1:30 p.m.: Time for brunch
SLR: If I’m doing WalkGood, by the time they get back, it’s time to go get brunch at some place like My 2 Cents L.A., Met Him at a Bar or Met Her at a Bar, CJ’s Cafe or right here in the kitchen at home. Etienne still makes the best crepes. Ivy Coco makes the best anything she puts her mind to and Miss Mae, our home engineer, makes the most incredible Jamaican food. People always say to me, “Where do you all go for Jamaican food?” I say, “Ah mi yard! In ah mi kitchen!” Everybody orders whatever it is they want because we love a full table.
EM: When I’m at CJ’s Cafe, I always order the strawberry mango smoothie with the catfish and grits. At My 2 Cents, I normally get their lemonade with catfish, collard greens and their sweet potato hash.
SLR: Brunch can last for hours. I think very often people cheat themselves out of the time to be with family and friends. Don’t make it short time spent together. Use the time.
4:30 p.m.: Off to the movies
EM: If we’re going to the movies, we like going to the Grove. But before that, it was the Beverly Center.
SLR: Oh my gosh, yes! That’s where we would get a good shop on.
EM: The Beverly Center was like the place. I remember when Mommy was on “Moesha,” she would always bump into her castmates at the Beverly Center, like we’d always see Brandy and Marcus T. Paulk. I remember that was really, really fun.
6:30 p.m.: Channel Marlon Brando while getting ice cream
SLR: We love finding great places in L.A. for ice cream. Love it! We like going to Mashti Malone’s. It’s so interesting because it’s one of those places that’s got such great ice cream, and I’m like, “You mean to tell me not everybody knows about this place?”
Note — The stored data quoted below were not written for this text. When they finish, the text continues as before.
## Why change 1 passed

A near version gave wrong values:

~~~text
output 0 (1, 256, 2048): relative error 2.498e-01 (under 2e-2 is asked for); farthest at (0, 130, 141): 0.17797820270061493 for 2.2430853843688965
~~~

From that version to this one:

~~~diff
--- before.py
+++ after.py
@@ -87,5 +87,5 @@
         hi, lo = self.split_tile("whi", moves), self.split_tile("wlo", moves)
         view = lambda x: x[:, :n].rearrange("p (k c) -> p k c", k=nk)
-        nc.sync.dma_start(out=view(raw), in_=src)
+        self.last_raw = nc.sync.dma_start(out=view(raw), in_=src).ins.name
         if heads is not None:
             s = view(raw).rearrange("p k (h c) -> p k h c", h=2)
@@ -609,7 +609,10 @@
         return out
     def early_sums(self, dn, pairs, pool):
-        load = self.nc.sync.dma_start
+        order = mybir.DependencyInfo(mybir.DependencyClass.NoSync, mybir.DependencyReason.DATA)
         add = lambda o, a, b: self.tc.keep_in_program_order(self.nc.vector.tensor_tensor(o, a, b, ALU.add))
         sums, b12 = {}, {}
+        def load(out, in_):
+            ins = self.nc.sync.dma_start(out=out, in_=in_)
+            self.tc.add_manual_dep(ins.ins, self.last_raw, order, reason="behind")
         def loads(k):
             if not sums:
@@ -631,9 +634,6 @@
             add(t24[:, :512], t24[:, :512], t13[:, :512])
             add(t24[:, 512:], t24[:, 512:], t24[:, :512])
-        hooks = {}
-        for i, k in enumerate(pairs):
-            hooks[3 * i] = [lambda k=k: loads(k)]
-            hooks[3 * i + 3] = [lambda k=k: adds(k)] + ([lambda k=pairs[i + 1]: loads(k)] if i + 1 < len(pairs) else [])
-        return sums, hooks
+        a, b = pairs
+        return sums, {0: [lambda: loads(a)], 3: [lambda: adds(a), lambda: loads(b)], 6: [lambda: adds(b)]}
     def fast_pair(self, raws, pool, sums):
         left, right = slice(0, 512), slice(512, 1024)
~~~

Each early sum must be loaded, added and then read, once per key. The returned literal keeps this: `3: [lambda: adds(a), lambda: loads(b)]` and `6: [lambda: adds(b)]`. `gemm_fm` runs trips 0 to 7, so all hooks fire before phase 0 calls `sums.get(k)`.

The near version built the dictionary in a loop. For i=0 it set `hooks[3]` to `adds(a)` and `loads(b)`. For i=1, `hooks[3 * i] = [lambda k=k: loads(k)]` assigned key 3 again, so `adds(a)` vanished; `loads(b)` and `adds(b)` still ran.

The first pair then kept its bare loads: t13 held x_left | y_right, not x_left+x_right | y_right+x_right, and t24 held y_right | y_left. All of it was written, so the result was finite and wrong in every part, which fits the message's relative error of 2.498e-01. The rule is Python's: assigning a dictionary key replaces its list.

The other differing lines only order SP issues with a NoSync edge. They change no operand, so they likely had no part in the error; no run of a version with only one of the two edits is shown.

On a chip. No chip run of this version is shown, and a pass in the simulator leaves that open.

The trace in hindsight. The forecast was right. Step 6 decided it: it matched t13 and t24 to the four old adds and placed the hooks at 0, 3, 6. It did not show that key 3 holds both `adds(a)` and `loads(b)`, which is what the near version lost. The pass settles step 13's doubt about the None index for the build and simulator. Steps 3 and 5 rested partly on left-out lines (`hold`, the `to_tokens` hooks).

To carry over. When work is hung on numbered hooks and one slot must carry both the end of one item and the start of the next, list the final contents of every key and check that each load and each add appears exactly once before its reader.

ICM: A lot of people don’t know about Mashti Malone’s and the legacy that it has. It’s been family-owned for years.
SLR: You can get things like lavender ice cream.
ICM: And ask for the ice chips on top! They’re so good.
EM: I love their mango ice cream, their raspberry sorbet and their waffle cones. And I just like the fact that it was a delicacy that Marlon Brando used to frequent and so when I go there, I like to feel the spirit of one of the greatest actors of all time.
7 p.m.: Wind down
SLM: Around this time usually, I’ve got to get ready for work. I’ve got 5 a.m. calls, which means that I’ve got to be in bed by 8 p.m. or 8:30 p.m. Anything after that, I get sort of messed up.
EM: I go home after ice cream and then I’ll probably be watching “Reasonable Doubt.”
ICM: Honestly I’m doing nothing. I’m just like chillin’ and lying in bed, probably on my phone.